Guest Commentary: The New Age of Recruiting

Friday, December 11, 2009 06:35 AM

By Annette Baron, PA, MBA, President, Eagle Research

As we move out of the recession that has held us hostage for so long, recruiters, companies, and job seekers are all seeking ways to leverage technology to strengthen their position by taking their tasks to a more comprehensive level.

There is a need to look at the situation with different eyes.  Currently, and for the next year or two, jobs lag behind the economic upturn.  Legacy companies, to whom we’ve looked as a mainstay of American culture, are struggling.  Seemingly solid career paths have been disrupted with people taking breaks in employment and backward steps in responsibilities, title and remuneration.  The usual metrics of successful careers has been overshadowed by the “back story” of companies’ lack of funding and work.  As a result, recruiters and potential employers can no longer look at length of employment, promotions or salary advancement as the roadmap for a successful career.  Recognizing that this broken career path is no fault of the job seeker, recruiters and employers need to find a way around these former benchmarks by finding new predictors of career success.

In this new age of recruiting, job seekers must be truthful on their resumes about listing lateral or reverse moves, gaps in employment, notes about past employers going out of business, entry level titles/positions in any new industries, part-time and contract employment and unpaid internships.  Specific to the latter, unpaid internships are one of the best ways for otherwise overqualified job seekers to pick up new skills and strategies.

With the plethora of information available on the Internet, it should be no surprise that the recruiters and employers are harnessing technology to vet candidates. Questions that are being asked in these circles include, “How can we utilize technology to increase available candidate data during the interviewing cycle? How can we automate the tracking system and process?

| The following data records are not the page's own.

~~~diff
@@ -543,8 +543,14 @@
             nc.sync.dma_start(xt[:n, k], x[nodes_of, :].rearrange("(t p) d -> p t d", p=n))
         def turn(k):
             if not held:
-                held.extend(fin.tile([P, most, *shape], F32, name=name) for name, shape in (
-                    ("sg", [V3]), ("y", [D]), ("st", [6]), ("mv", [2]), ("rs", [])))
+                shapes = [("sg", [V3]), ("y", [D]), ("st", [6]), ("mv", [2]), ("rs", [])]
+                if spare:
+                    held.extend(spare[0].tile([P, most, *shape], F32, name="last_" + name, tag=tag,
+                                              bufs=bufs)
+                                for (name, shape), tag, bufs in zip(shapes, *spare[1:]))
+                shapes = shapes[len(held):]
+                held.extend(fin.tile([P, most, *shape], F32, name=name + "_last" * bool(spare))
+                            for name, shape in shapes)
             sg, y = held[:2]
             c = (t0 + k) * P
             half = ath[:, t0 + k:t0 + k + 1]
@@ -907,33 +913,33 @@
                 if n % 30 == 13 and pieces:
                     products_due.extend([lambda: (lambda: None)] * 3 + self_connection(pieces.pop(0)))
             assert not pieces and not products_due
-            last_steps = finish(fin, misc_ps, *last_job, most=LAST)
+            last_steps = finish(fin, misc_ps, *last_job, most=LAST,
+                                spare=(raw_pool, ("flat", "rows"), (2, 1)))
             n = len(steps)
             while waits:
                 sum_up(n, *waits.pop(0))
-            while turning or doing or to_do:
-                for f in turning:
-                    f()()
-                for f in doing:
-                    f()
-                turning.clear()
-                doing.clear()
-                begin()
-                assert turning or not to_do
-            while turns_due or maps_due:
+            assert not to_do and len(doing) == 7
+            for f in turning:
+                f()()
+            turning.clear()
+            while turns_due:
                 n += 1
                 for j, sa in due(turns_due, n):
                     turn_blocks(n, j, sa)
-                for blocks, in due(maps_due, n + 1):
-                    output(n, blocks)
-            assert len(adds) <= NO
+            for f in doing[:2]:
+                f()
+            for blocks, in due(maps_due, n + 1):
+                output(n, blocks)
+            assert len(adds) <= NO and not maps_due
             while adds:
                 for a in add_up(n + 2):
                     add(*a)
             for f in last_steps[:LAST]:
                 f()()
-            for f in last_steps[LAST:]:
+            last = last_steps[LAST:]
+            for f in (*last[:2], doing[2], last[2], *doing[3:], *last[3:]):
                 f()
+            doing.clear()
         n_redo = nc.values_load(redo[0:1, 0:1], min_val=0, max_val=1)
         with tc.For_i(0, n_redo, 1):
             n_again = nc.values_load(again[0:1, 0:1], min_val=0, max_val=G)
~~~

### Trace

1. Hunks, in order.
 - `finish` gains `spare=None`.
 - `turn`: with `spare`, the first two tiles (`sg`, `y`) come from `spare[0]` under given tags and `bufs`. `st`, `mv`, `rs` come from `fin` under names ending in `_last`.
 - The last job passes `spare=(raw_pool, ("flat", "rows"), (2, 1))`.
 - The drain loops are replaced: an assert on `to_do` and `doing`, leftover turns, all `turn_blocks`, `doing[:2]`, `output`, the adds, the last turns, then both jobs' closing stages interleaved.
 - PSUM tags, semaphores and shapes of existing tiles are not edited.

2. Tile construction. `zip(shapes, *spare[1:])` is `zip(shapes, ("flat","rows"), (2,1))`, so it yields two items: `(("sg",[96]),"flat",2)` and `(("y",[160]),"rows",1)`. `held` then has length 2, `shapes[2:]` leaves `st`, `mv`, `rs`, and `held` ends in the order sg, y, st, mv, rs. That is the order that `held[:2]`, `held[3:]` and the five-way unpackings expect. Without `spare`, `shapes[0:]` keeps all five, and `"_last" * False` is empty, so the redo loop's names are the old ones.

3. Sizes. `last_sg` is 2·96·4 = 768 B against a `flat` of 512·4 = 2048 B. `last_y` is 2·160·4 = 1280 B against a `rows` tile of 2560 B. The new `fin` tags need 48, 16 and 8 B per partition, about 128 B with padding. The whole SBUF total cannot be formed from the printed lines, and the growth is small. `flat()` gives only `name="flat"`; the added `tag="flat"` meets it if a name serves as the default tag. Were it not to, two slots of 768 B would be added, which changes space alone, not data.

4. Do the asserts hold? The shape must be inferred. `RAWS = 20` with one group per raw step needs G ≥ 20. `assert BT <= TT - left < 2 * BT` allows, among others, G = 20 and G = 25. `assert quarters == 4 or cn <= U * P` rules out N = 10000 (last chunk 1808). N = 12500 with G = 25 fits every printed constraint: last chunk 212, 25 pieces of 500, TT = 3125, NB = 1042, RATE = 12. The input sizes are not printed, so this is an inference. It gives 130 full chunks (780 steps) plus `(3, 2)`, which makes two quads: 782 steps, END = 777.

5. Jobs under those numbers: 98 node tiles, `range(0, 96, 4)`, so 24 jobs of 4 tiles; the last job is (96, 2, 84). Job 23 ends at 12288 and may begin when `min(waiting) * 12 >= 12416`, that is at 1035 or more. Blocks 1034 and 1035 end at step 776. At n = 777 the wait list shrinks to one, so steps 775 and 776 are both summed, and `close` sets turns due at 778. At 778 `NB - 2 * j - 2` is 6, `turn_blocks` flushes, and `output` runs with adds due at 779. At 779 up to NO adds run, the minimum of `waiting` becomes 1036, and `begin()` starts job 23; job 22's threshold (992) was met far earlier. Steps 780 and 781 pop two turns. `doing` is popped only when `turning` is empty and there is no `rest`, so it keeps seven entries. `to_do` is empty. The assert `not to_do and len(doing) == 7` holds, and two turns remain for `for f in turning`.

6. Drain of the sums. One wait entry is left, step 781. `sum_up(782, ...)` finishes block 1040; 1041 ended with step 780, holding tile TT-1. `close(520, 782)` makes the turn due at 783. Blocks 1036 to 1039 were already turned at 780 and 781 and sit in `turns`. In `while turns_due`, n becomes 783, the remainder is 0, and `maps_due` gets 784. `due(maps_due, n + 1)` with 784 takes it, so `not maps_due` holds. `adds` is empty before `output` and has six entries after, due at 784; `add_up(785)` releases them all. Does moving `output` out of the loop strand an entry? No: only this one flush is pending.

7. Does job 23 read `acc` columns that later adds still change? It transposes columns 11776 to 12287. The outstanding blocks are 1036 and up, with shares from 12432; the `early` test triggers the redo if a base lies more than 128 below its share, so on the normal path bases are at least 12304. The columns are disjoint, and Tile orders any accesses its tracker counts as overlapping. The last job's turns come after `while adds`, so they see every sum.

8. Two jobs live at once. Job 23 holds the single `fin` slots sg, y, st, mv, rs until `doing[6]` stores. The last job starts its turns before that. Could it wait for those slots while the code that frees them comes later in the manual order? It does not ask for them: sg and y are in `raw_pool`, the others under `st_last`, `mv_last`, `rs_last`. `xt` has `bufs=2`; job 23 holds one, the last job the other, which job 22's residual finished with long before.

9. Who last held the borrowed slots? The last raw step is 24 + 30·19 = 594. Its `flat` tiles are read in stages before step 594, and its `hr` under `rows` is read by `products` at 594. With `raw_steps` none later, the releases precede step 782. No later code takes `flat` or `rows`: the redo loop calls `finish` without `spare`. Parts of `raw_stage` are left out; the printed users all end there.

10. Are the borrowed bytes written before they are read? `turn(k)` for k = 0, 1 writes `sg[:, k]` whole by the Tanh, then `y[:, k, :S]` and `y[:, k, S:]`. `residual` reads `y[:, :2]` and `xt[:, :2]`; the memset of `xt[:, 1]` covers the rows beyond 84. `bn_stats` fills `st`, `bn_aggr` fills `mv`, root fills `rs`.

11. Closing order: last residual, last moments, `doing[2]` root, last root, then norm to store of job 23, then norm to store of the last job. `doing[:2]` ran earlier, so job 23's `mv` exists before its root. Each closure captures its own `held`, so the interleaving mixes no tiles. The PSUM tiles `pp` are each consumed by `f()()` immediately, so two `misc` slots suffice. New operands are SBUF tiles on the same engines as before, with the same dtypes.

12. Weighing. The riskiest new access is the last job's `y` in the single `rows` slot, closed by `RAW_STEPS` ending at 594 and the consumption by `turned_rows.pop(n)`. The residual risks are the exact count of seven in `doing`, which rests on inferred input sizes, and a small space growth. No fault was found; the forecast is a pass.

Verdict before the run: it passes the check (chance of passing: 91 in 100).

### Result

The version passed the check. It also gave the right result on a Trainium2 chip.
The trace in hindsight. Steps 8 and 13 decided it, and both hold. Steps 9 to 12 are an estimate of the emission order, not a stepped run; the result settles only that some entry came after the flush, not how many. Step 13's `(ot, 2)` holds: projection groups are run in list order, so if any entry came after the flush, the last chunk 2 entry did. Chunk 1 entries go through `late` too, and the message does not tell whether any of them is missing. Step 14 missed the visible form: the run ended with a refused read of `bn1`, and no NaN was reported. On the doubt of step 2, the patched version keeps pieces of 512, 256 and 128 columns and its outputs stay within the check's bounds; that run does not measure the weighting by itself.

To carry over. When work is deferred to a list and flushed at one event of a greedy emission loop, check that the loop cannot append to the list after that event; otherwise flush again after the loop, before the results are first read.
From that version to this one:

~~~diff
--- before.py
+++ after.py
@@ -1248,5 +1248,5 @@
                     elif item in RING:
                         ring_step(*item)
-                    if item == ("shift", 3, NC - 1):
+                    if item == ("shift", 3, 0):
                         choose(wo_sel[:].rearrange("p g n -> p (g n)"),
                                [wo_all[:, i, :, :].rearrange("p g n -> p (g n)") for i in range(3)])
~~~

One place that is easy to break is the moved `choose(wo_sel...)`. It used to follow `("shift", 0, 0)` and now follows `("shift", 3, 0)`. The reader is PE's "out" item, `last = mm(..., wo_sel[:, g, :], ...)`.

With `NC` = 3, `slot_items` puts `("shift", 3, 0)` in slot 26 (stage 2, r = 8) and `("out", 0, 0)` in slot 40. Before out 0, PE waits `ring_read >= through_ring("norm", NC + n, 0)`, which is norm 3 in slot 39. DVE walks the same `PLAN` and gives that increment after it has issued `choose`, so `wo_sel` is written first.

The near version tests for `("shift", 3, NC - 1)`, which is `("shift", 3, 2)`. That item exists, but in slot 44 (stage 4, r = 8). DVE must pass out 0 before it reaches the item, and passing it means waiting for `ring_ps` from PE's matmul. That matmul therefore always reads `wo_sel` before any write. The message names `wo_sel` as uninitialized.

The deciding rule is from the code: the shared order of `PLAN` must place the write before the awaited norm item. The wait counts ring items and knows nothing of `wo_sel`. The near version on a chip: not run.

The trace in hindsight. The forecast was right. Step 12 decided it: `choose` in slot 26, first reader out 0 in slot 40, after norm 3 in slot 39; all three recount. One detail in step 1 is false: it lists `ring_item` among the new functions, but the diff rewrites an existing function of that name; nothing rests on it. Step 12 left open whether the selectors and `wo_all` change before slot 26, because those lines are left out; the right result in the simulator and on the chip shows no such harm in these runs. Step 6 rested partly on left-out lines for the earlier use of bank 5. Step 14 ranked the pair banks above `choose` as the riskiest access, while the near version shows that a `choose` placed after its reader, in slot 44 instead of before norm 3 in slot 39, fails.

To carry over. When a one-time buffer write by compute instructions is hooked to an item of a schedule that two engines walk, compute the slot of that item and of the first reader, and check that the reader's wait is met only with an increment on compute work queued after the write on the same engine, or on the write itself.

Do video interviews, either on demand or canned add to or detract from the interviewing process? How can we sequence this information to define interviewing in the technological age?”

These questions are complex and will require some time to sort out, but the bottom line is and will continue to be finding, hiring, and retaining employees who deliver a high return on investment.  The trends that support this mission will succeed and the trends that don’t will disappear.

Mindful of the bottom line, staffing companies need to add services and technology that support best practices.  In the new age, they should seek to combine behavioral interviewing and traditional criteria with a new understanding of the “back story.”  Recruiters need to help client companies to recognize that there is more to finding the best candidate than “key words.” Being ethical and motivated, and having the soft skills necessary to communicate effectively is paramount.  Having a history of building and creating—not simply joining—as well as overcoming professional and personal issues of the economy, family, and things outside of work factor into predicting a candidate’s future success.  Personal attributes are becoming more critical to the interviewing process. 

The newest trend in hiring points to assessments.  In the recent past, hard and soft skill assessments have dominated.  More recently, performance assessments have come into vogue, with job matching—often called benchmarking—making a significant appearance.  The future of assessment tools is now where all four (hard skills, soft skills, performance, and benchmarking) intersect to form a fifth-generation assessment tool.  In this fifth-generation view, scores from a 360-degree view are overlaid to benchmark where the best leverage is in terms of professional and personal attributes.

The use of technology can both help and hinder the recruiting process.  For example, as recruiters move toward video interviewing, either live or pre-recorded, they inadvertently factor in the job seekers’ ability to manipulate a camera and set up a visually pleasing background.  LinkedIn, now a staple of social networking, requires careful thought and monitoring in order not to become over exposed, causing dilution of worth in the working community.

A professional recruiter is a job seeker’s conduit to more than just a potential employer.  A true professional recruiter is also a trusted advisor for career planning, methods, assessments, social networking, and branding under the new rules of engagement.